Features -By Mary Chickos, Staff Writer
Left: Demographics of Millennial – Photo by Google, The Current © 2015
For the last decade at least, every millennial has been hearing their generation being either unendurably derided or gleefully praised by those members of the older generations while having their communal characteristics described to them. Well, on April 21 in the Office of Multicultural Student Services, Counselor Tyson Holder outlined a generational timeline depicting some general characteristics of several generations of people. His timeline outlined the Greatest Generation, born before 1942; the Baby Boomers, born from 1943-1960; Generation X, born between 1961 and 1981; and Millennials or Generation Y, born between 1982 and 2005. Holder was sure to start by pointing out the most popular of signifiers for the last generation, describing Millennials as the “Net Generation” or the generation of digital natives who are diverse and impatient. Expecting service 24/7, they have a sense of urgency and their views often are influenced by social media.

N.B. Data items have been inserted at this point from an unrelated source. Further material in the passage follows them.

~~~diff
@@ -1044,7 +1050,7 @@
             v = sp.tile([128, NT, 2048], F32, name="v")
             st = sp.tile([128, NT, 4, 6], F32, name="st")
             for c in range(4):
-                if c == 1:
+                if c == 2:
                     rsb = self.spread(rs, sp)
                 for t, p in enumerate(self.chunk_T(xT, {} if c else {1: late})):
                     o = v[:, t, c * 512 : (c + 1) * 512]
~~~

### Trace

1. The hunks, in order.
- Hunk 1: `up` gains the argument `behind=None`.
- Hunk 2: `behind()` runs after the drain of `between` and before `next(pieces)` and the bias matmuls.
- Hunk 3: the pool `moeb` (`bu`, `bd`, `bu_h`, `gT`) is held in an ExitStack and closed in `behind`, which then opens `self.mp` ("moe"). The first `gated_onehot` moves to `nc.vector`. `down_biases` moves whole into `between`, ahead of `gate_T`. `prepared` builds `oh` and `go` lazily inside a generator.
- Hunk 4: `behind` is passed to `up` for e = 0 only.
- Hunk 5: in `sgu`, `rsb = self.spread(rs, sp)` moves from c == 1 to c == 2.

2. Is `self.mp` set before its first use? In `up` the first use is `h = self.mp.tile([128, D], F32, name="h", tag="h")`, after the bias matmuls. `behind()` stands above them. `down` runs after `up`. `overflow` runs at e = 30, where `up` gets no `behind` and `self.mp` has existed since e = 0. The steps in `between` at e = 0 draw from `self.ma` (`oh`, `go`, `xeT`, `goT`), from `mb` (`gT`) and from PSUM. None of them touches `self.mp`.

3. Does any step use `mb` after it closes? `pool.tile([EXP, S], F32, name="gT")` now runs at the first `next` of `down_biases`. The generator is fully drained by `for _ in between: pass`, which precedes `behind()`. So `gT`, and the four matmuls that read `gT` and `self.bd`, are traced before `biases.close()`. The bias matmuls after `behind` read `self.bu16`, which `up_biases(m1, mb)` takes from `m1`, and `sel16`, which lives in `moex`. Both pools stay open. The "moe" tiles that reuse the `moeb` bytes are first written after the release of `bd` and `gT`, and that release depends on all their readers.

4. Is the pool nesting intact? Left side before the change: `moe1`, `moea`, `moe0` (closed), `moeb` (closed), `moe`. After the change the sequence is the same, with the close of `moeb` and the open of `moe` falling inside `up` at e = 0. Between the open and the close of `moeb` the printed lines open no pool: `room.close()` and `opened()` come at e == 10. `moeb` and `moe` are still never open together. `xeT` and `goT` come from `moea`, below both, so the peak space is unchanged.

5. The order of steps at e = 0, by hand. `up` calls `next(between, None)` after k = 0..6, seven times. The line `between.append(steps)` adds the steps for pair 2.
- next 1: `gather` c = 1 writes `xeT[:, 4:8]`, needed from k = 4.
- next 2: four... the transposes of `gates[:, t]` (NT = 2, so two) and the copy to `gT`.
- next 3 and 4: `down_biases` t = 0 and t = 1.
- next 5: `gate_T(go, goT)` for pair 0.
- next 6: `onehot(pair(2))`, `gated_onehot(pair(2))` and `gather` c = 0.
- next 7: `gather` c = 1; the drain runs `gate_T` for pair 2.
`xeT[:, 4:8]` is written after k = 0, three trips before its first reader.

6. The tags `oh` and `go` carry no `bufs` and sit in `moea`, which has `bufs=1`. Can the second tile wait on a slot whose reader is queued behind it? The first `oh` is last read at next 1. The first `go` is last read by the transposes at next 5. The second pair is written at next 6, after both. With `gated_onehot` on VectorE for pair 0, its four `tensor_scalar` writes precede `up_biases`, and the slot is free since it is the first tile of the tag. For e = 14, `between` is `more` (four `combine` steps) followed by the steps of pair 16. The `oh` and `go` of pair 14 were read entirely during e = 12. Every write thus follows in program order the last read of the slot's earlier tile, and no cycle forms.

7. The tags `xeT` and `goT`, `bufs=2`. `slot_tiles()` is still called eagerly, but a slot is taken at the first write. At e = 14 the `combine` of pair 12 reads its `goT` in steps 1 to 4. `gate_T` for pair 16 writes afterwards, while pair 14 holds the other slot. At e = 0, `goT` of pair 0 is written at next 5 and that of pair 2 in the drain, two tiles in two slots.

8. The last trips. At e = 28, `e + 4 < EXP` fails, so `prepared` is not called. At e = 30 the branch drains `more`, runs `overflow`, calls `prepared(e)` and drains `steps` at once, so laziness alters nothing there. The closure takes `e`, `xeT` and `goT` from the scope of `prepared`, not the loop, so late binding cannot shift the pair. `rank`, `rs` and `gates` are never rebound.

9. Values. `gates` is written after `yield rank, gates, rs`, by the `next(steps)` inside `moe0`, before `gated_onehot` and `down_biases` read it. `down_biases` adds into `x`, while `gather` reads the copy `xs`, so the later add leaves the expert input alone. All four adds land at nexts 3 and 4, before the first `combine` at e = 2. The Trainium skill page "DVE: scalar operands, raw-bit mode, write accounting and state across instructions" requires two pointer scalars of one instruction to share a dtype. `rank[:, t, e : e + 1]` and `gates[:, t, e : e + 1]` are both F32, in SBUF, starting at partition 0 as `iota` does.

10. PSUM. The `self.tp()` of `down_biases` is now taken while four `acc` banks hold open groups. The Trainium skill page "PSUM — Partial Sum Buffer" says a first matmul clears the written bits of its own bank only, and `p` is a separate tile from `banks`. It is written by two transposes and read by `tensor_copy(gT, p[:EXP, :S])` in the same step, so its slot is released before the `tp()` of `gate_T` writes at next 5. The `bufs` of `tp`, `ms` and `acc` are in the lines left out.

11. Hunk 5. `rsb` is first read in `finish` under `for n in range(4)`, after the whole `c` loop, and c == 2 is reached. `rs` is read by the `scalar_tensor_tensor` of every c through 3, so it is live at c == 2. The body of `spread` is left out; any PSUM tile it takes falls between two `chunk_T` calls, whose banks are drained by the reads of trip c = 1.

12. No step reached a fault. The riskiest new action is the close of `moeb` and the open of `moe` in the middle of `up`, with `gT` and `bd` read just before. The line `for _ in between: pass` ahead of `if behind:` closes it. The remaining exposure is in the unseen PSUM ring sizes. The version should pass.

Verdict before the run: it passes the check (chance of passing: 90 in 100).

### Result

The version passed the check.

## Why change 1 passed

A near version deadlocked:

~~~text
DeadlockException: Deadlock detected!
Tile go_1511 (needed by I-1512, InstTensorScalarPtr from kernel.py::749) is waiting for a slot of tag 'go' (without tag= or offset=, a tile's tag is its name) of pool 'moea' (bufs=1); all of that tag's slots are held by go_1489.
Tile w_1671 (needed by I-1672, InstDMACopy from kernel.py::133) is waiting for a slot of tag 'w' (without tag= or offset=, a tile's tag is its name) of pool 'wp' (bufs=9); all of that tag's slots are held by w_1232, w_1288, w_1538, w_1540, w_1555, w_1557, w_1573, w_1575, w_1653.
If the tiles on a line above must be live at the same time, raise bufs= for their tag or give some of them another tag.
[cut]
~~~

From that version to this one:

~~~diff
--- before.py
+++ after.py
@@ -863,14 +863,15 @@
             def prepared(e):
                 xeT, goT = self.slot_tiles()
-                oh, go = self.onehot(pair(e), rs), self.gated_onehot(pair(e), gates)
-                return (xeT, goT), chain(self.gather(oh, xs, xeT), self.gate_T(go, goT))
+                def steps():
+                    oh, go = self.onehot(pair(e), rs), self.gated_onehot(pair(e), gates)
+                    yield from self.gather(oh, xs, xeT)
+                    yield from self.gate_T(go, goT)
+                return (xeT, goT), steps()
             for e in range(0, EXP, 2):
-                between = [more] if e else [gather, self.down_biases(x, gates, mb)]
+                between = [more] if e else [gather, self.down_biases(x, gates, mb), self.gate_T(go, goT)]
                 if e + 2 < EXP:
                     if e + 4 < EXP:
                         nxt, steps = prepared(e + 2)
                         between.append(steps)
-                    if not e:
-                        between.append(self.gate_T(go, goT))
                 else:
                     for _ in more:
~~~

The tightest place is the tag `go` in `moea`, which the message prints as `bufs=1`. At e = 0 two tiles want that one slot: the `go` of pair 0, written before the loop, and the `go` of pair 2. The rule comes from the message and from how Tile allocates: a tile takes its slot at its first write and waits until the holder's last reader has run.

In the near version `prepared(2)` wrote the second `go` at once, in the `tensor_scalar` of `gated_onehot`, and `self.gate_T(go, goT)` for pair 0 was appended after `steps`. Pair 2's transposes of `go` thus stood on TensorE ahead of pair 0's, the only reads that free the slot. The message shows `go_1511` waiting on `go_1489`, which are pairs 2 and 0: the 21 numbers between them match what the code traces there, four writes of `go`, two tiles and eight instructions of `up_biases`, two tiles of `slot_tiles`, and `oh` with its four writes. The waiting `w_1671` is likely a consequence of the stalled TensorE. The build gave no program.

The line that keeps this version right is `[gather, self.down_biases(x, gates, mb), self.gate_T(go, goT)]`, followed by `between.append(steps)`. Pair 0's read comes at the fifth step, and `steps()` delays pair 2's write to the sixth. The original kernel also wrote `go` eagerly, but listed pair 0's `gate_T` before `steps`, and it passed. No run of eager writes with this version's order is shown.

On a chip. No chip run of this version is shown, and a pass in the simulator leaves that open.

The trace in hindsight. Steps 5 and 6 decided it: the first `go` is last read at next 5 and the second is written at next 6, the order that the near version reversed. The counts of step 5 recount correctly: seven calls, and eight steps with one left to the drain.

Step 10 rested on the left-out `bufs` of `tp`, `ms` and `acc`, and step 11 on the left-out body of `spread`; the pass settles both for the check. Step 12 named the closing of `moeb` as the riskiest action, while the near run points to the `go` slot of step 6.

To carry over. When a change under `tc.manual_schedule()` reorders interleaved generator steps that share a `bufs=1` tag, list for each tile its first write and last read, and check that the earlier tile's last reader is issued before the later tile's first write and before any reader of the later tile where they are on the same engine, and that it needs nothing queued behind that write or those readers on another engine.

Millennials will comprise more than one-third of adult Americans by 2020 and 75% of the workforce by 2025. They have personal characteristics including realism, confidence, fun-loving, and very sociable personalities and are often from merged families. Education is an incredible expense for them and they will be paying down that debt for years. They use the internet and social media on a daily basis, live on their phones, and earn to spend. This is in contrast to Generation X that is often skeptical, loves to have fun, informal, often were latch key kids in a home where both parents worked, cautious, conservative, and consider education a way to get to a better position in life. They like to save, save, save.
Baby Boomers, many of whom are advancing to retirement age, share a sense of optimism, involvement, and are part of a family that has disintegrated. Education was their birthright and they have advanced to the touch tone phone. Their spending habits include buy now and pay later.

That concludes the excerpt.